Defense lawyers have obtained medical documents showing that Crespi had been taking Paxil for his depression, Trazodone for anxiety and Ambien to help him sleep.

But he gained more than 50 pounds while on Paxil and no longer wanted to take the antidepressant. In January, Crespi began taking Prozac.

He still couldn't sleep. The day before the killings, medical records show, he was taken off Ambien and Trazodone and put on Lunesta, a sleep aid.

Defense lawyers believe Crespi's statement to detectives shows he was delusional and irrational in the days leading up to the twins' killings.

Crespi, the defense attorneys said, was not in financial trouble and wasn't in jeopardy of losing his job. He was earning six figures at Wachovia.

Crespi also told detectives on the day of the killings that he worried he wouldn't get a bonus in February from the bank. He said he received a $45,000 bonus last year.

Just weeks after the twins' killings, the family learned that Wachovia had already approved his biggest bonus ever.

During the plea hearing, defense lawyers are expected to put on evidence that a psychiatrist has concluded Crespi is competent to enter the guilty pleas.

The judge will question Crespi about his decision to plead guilty, his rights to a jury trial and whether he is in fact guilty. The judge also will ask Crespi if he understands what he is doing and the consequences of his guilty pleas.

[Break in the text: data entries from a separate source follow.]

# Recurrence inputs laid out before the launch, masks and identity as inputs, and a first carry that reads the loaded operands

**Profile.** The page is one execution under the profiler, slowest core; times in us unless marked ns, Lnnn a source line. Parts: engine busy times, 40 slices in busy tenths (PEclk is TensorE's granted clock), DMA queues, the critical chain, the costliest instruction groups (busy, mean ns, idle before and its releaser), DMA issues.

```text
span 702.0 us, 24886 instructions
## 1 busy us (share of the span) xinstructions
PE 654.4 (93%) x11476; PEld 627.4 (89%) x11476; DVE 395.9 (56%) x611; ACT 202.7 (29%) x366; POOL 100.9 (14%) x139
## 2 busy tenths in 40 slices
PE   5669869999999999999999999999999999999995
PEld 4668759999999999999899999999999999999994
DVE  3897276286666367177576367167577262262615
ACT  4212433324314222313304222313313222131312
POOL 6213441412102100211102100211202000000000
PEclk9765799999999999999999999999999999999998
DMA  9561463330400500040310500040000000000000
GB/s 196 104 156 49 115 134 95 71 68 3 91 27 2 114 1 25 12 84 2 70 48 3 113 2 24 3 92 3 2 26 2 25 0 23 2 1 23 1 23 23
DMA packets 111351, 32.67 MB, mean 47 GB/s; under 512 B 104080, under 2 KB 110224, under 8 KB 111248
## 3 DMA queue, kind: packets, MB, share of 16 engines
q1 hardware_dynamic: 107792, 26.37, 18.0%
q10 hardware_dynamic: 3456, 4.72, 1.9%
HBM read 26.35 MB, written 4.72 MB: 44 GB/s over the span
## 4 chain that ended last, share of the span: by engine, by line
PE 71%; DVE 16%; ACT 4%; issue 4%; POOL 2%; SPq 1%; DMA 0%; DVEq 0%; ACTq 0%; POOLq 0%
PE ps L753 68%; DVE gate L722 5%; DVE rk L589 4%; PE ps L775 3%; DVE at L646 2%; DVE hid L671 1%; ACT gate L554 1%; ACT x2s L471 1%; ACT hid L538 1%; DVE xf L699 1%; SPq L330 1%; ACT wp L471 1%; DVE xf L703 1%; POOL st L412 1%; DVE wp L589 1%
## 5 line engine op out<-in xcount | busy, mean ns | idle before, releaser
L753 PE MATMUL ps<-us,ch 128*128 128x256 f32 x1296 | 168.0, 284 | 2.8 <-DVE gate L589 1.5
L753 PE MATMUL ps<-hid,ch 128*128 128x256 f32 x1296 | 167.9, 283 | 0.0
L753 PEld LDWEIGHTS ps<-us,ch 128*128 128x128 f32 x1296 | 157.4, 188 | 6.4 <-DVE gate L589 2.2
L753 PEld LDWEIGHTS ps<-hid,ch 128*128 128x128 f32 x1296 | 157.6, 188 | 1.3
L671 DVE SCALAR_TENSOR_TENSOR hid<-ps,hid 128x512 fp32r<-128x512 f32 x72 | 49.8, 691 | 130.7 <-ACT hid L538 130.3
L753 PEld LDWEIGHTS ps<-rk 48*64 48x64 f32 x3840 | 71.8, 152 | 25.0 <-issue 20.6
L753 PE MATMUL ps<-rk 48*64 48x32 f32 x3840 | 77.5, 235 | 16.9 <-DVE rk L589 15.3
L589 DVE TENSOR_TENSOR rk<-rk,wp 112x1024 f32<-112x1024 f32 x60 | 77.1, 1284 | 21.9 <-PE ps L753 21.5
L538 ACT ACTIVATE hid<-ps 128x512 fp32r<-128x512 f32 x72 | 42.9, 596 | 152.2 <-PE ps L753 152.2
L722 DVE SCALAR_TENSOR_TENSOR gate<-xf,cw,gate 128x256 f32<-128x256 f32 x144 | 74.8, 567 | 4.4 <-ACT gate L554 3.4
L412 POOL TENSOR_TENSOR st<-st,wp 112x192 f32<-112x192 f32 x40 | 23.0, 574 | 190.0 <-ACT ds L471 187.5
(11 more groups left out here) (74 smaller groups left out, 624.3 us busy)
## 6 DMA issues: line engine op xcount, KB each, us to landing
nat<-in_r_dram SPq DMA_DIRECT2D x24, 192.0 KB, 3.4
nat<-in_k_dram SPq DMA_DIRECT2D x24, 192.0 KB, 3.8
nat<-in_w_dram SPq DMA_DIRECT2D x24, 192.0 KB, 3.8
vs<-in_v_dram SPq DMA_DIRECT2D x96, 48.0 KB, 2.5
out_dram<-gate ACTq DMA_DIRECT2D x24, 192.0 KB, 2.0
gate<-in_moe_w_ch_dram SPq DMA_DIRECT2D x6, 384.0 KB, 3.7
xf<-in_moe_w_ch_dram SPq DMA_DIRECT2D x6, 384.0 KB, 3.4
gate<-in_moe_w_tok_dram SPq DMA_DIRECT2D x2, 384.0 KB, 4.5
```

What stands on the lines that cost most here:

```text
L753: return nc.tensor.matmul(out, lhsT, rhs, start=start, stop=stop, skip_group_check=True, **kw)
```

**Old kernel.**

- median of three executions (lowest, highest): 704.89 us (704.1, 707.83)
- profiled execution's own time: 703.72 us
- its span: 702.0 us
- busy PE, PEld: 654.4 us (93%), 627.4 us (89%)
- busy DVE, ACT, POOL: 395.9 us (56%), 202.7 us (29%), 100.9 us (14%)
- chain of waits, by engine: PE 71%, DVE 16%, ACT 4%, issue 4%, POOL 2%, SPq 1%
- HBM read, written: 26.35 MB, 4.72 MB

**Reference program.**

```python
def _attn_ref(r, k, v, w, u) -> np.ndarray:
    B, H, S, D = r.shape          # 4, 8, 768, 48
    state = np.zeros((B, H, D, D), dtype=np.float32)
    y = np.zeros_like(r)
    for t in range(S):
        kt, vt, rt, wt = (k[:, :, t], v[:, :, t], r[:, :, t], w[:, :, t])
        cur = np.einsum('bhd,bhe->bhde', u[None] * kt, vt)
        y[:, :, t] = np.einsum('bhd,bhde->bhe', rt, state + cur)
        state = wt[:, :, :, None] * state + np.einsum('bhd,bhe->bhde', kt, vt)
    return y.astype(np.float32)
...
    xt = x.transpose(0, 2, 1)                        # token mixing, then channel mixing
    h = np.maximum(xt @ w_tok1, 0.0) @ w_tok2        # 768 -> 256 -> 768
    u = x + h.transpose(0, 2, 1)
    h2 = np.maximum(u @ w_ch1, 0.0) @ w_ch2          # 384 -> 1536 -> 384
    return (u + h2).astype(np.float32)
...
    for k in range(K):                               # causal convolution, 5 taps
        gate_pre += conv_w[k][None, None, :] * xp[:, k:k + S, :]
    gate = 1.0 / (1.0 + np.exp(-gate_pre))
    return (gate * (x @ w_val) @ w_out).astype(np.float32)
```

Kim Crespi, meanwhile, has been visiting her husband almost every week at Raleigh's Central Prison, where he is being held in a mental hospital unit. The Crespis' 18-year-old daughter, Jessica, graduated from high school last month.

Kim Crespi said she hopes one day to understand her husband's illness and how similar tragedies can be avoided.

"David is a sweet, caring, life-affirming, nonviolent man who deeply loves and cares for his family," she said.

"How he could do such horrific and uncharacteristic acts is beyond reason for those who knew him."